New Jersey-based Kate Jacobs writes folk and Americana melodies that often lilt and sometimes jangle, and, for her third album, she's chosen her family history as the topic for many of the songs. On Hydrangea the intimate stories based on pictures, letters, and diaries come close to being cloying, but the album ranges broadly in two ways. Thematically several songs explore the way people's choices take them down unexpected -- and sometimes regretful -- paths. Musically two gorgeous, moving choral pieces add weight to the CD. Overall there's a bit too much wistful sweetness and light, but repeated listens reveal more layers than the album first appears to have.

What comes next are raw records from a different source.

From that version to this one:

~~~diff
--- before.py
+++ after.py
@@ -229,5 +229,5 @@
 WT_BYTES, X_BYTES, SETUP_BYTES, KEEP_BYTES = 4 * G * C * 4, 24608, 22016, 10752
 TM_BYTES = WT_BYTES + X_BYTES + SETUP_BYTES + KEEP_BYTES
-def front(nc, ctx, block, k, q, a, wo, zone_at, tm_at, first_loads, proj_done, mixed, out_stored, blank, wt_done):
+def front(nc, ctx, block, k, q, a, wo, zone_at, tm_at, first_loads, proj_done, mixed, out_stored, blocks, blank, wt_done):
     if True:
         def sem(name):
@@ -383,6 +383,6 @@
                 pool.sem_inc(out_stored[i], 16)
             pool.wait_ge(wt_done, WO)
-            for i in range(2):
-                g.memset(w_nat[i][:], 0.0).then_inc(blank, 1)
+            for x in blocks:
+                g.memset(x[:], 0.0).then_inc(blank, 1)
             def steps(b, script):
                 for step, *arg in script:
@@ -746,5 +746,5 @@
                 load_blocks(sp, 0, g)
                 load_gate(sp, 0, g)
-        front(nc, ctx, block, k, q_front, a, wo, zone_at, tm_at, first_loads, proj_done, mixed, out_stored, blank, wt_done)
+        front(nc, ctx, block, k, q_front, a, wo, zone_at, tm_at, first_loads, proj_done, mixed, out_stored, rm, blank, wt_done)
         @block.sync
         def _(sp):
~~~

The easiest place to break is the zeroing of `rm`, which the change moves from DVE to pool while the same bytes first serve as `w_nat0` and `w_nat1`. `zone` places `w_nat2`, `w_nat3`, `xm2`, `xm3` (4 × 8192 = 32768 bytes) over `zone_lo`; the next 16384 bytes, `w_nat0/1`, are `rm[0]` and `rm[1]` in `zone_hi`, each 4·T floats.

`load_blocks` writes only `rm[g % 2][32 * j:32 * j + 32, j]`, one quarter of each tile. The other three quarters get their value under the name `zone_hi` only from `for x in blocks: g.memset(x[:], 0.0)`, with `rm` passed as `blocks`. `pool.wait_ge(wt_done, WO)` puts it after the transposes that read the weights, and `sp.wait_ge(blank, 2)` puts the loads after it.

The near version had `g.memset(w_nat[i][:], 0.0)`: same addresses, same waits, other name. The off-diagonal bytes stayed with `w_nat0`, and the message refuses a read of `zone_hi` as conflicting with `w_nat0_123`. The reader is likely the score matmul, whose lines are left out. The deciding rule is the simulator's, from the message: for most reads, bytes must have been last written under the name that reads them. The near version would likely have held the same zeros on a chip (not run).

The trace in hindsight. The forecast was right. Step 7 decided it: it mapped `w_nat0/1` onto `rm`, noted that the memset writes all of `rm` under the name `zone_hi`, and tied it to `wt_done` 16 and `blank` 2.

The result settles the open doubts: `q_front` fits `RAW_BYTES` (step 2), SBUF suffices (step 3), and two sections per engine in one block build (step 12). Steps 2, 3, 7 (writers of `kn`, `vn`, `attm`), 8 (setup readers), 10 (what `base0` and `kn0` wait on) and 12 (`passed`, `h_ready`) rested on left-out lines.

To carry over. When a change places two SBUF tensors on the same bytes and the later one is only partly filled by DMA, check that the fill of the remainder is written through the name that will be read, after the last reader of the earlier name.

On her catchy folk-pop numbers such as "Shallow" and "A Good Night For Sleeping," Jacobs sounds like Shawn Colvin. The more countrified songs, "Honeybees" and "Good Doctor," could have come from Iris DeMent, although Jacobs' steady-but-soft voice could never be mistaken for DeMent's resounding vocal force. Several cuts resemble lullabies or uncomplicated sing-along tunes; one of these, "Late," is so deliberately gentle -- near-whispered vocals, a softly picked guitar -- it feels as if a light breeze could blow it away.

Jacobs borrows a few lines from the Russian poet Anna Akhmatova as the starting points for "Dream On" and "Because I Have Forgiven Everyone," pieces she wrote and arranged but are sung by children's choirs. The former, performed by the Hudson School Chorus, has a haunting guitar solo that would fit in with the dreamy bleakness of Big Star's Third. The latter, performed by the Mustard Seed School Children's Choir, closes the album on a bittersweet note by examining the way disappointment shades, but doesn't erase, love.

For every moment that resonates, though, there are others that feel too easy. For example, "Good Doctor" features the 12-step line "We know love can hurt sometimes/ It's kindness that makes us free," and the chorus of "Hope Is a Weed" ("Baby bird, is that your voice I heard?") feels like kindergarten song hour. Jacobs shows faith in her audience by walking a fine line between "simple" and "deceptively simple"; the rewards of her complexity are plenty, but on Hydrangea the pleasures of simplicity feel forced.